Flawed development policy is an old game

Outside Navrongo stands a huge white empty hospital, flanked by bungalows, erected at some fantastic cost, unfortunately in such a position that flood-water drains into, instead of away from, the building. The designs were drawn in Accra by persons who never visited the site until the hospital was too substantially in existence to be moved to a drier spot a little farther up the hill. Bare, bleak and out of scale with its surroundings, it stands there like some temple of the future, lacking gods or priests.

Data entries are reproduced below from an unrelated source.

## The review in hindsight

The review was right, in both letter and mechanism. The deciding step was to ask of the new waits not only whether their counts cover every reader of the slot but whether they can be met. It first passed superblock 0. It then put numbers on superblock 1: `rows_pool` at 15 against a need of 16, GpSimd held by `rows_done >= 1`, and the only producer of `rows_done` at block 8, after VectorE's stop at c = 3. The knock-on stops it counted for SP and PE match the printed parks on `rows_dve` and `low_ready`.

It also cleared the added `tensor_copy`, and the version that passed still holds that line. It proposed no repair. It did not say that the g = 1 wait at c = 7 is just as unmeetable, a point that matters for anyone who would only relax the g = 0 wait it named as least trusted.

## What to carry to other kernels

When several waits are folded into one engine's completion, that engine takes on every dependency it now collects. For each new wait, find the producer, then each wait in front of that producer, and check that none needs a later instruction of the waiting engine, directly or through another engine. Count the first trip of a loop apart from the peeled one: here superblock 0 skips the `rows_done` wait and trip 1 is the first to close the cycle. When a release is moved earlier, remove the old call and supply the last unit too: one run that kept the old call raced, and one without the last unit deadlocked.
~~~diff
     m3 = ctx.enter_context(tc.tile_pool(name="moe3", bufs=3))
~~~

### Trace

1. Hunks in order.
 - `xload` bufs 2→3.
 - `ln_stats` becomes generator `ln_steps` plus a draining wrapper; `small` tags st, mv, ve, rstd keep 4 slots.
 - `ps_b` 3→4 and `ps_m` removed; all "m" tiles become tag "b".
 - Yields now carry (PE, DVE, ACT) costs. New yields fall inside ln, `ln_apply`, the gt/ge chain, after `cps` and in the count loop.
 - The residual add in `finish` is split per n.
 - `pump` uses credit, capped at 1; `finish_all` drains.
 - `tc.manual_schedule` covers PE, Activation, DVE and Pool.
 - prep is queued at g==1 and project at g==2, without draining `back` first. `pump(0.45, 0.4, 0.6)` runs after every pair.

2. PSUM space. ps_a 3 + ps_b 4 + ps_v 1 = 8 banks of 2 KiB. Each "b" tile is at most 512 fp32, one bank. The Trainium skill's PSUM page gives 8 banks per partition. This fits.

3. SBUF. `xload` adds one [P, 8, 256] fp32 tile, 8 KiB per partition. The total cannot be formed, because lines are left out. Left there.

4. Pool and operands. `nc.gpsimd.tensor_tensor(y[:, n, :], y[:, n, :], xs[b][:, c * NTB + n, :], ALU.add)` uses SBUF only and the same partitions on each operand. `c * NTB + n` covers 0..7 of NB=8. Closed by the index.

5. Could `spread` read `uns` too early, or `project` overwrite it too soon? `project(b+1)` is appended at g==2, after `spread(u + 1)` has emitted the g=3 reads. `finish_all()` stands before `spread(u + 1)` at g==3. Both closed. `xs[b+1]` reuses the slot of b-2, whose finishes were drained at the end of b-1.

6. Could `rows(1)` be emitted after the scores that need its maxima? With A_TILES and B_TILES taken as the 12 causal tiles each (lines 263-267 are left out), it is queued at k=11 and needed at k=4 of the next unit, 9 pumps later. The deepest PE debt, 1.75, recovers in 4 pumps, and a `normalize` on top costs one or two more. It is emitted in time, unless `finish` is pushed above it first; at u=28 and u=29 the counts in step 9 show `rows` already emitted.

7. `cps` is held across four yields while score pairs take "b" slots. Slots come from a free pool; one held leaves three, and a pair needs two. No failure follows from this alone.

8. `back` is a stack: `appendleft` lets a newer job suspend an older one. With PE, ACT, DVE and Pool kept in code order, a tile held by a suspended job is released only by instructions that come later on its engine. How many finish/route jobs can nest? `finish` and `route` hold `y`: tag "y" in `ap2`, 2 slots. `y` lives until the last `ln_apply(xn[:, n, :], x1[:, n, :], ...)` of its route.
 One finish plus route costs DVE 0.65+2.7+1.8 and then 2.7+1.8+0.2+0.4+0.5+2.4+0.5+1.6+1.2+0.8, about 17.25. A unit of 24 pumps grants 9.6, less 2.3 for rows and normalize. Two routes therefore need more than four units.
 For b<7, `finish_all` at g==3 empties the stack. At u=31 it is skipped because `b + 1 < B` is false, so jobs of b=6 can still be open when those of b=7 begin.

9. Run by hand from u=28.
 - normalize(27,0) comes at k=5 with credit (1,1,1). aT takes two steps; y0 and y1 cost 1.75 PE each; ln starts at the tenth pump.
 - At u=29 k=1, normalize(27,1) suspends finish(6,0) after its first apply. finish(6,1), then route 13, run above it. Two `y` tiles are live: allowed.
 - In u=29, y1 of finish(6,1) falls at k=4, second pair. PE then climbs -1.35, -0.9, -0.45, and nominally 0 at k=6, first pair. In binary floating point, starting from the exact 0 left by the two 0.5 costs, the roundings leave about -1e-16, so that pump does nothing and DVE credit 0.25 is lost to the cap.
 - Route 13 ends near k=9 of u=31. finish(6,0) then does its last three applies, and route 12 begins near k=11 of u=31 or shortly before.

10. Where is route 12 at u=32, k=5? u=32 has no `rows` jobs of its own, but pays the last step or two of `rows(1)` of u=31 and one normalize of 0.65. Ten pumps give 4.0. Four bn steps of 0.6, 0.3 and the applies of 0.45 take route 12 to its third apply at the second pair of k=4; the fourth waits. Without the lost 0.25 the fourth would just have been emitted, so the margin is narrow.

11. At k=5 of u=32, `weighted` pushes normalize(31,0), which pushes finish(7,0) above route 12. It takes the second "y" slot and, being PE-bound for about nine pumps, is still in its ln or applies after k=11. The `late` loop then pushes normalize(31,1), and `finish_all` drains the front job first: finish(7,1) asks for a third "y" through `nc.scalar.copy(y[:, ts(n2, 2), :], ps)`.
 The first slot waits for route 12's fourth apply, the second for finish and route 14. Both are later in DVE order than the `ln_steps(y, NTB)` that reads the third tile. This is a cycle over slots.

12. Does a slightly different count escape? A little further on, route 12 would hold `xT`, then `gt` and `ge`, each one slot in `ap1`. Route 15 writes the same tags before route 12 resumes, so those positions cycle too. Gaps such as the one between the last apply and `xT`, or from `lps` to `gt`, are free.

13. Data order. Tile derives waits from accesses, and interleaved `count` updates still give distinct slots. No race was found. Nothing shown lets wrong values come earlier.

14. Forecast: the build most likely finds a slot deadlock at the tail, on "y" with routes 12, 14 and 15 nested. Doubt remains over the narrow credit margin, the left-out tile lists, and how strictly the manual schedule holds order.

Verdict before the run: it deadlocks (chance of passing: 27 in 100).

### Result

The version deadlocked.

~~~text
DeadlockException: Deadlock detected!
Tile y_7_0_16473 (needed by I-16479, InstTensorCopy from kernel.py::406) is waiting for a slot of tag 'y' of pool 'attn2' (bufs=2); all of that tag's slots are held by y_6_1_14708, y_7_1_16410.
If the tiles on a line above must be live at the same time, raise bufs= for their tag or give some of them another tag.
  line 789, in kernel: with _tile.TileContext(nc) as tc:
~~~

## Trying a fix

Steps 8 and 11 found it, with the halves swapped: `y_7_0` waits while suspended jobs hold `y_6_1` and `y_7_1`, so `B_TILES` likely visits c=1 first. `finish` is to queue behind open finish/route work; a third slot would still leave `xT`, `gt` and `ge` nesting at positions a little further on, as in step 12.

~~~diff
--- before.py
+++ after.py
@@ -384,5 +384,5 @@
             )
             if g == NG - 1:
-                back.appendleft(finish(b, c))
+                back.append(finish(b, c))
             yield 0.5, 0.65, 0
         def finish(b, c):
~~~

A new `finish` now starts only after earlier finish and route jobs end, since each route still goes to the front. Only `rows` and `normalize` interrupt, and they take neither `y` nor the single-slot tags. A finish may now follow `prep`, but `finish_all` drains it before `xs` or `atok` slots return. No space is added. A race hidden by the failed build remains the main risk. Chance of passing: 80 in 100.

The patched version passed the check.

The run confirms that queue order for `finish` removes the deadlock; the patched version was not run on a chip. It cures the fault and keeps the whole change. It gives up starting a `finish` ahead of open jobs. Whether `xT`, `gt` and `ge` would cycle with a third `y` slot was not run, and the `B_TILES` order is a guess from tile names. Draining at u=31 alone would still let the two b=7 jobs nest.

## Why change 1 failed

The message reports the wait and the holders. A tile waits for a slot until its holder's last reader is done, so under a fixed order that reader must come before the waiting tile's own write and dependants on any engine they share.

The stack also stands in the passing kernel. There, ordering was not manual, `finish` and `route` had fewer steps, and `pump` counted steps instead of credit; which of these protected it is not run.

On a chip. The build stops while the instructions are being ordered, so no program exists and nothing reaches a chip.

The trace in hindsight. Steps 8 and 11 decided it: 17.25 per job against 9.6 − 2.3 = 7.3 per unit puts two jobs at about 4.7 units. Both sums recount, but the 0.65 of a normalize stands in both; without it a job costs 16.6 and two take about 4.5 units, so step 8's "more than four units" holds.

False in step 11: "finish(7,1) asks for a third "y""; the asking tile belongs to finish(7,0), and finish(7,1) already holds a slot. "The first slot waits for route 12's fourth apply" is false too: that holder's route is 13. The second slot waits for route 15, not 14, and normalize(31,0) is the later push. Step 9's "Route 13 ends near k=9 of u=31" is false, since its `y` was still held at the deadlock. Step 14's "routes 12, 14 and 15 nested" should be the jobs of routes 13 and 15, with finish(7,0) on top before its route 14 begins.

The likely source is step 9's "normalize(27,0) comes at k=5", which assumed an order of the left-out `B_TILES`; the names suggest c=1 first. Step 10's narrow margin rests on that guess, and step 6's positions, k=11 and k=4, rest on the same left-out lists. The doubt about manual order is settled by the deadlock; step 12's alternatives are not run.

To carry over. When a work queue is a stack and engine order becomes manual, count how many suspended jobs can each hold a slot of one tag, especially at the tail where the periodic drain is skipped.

Elspeth Huxley, Four Guineas (1954)

A political economy analysis of Ghana… Sixty years ago

In appearance, Kwame Nkrumah is a slender man in his early forties, of middle height, with a mop of frizzy hair, big soulful eyes, a sultry, sensual expression and a trace of petulance, of prima donna touchiness, in his manner. He is, I am sure, a born actor, with all the magnetism, emotional sensitivity and panache of a good players. To say this is not to suggest insincerity. A true actor believes entirely in the reality of his characters. Nkrumah’s part is that of the savior of this people from foreign oppression. To give point to the part he has had to invent the oppression, but that was not difficult, nor in his eyes wrong. Nationalism is a passion, not an exercise in logic, and to passion’s servant all means are justified.